For organisations looking to adopt new technologies, IT consulting services can be beneficial in 3 major ways:
1. Consultants enable organisations to focus on their business:
Dedicated IT consultants and project managers handle the entire implementation of new technologies, from planning to official launch. While the organization’s leadership is often included and actively involved in the process, they should not be constantly solicited or distracted, the priority is to stay focused on the needs and operations of their business. In addition, consultants prioritise efficiency and communication, which can mean minimising day-to-day disruption for employees.

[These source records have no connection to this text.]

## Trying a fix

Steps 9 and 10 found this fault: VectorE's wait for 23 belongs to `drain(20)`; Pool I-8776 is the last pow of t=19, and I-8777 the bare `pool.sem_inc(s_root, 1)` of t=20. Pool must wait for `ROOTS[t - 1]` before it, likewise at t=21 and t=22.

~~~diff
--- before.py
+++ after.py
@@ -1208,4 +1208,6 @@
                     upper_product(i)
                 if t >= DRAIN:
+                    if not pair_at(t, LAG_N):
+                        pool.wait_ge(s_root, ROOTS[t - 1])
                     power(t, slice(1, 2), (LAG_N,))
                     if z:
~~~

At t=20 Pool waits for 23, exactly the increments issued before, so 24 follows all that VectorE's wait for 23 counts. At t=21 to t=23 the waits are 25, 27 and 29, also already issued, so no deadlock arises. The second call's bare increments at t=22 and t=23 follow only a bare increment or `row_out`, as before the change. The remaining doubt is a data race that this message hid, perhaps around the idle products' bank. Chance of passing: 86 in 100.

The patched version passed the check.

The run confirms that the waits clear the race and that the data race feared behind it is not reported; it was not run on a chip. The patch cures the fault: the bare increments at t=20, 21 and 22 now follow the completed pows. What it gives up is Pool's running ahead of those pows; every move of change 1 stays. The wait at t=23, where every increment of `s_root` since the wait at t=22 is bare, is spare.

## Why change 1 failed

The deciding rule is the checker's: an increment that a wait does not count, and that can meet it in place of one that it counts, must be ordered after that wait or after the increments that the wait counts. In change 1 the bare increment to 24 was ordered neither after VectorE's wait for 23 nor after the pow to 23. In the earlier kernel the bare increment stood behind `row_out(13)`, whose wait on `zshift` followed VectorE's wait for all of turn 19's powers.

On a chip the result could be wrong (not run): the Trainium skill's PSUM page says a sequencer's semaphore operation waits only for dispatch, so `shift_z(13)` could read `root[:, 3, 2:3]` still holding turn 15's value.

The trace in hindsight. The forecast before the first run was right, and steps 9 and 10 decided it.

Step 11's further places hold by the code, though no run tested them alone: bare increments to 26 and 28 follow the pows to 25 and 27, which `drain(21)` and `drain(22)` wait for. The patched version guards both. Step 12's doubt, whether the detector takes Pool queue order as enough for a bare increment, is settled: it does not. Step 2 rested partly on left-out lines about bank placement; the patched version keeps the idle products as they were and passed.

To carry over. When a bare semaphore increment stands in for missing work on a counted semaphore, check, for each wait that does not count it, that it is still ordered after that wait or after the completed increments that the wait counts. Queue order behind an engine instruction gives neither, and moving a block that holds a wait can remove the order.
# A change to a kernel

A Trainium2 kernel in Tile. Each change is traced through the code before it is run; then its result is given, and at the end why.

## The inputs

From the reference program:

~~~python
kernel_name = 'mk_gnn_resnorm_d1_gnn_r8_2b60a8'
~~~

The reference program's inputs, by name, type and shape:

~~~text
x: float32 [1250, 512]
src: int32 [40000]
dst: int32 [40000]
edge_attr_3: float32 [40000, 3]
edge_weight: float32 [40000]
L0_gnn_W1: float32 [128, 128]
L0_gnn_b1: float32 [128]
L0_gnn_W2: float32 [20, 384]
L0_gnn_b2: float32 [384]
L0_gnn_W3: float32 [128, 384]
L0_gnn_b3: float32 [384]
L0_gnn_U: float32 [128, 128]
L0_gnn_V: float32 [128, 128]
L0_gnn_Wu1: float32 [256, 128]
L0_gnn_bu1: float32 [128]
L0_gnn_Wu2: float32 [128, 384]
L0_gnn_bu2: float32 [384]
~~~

2. Consultants offer a level of expertise that is hard to come by in a traditional employer-employee relationship:
Specialized IT expertise relies on unique skill sets, certifications and first-hand experience, in other words, it’s not easy to find. In fact, a recent survey found that 67% of companies lack specialist IT expertise and 89% of IT managers find it difficult to recruit the talent they need. This is especially true when it comes to the latest and most revolutionary technologies such as cloud computing, virtualisation and cyber security.
3. Consultants protect the achievement of the expected results:
Hiring and training IT experts relevant to a project’s specific needs can be a huge financial burden.
Instead, consulting allows organisations to take advantage of the skills, experience and knowledge needed at a fraction of the cost.
The question that scares directors and boards:
What is the IT budget for next year?
As the trend is to do more with less, many organisations don’t see the link between the IT budget and protecting the business or improving productivity and efficiency, seeing it as a cost, not an investment. Even the address should be different, implying a different kind of assumption. The budget does not belong to the IT department but to the organisation itself, whose activity is supported by technology.
What does an IT BUDGET include?
An IT budget is the total allocation of IT expenditure over a 12-month period. It consists of capital expenditure (CAPEX), such as the costs of purchasing hardware, servers and equipment. It also includes operating expenses (OPEX), which consist of costs for purchasing Software-as-a-Service (SaaS) licenses, Infrastructure-as-a-Service (IaaS) subscriptions, internet, utilities and IT management services on a monthly subscription basis. Overall, the IT budget should take into account the costs of hardware, software, outsourcing, and especially disaster recovery, plus related support services.
Hardware:
Simply put, hardware is the physical components that a computer system needs to function. There can be many hardware components attached to a computer system: laptops and desktops, RAM, printers, monitors, hard drives, keyboards, sound systems and more.
Software:
Software can be represented by various programs or applications related to productivity, functionality or security.
Represents the use of external IT service providers to efficiently deliver IT management services for the entire IT system, data-center and cloud infrastructure solutions, all on a monthly subscription basis. It also includes technology deployment, installation, migration and regular maintenance.
Disaster recovery:
The method by which an organization intends to regain access and functionality in the event of a natural disaster, cyber attack, or even disruption is a disaster recovery plan. These services can include backups to a private cloud, prioritised restoration of critical data or systems, and cyber insurance to ensure risk management and recovery in the event of a disaster.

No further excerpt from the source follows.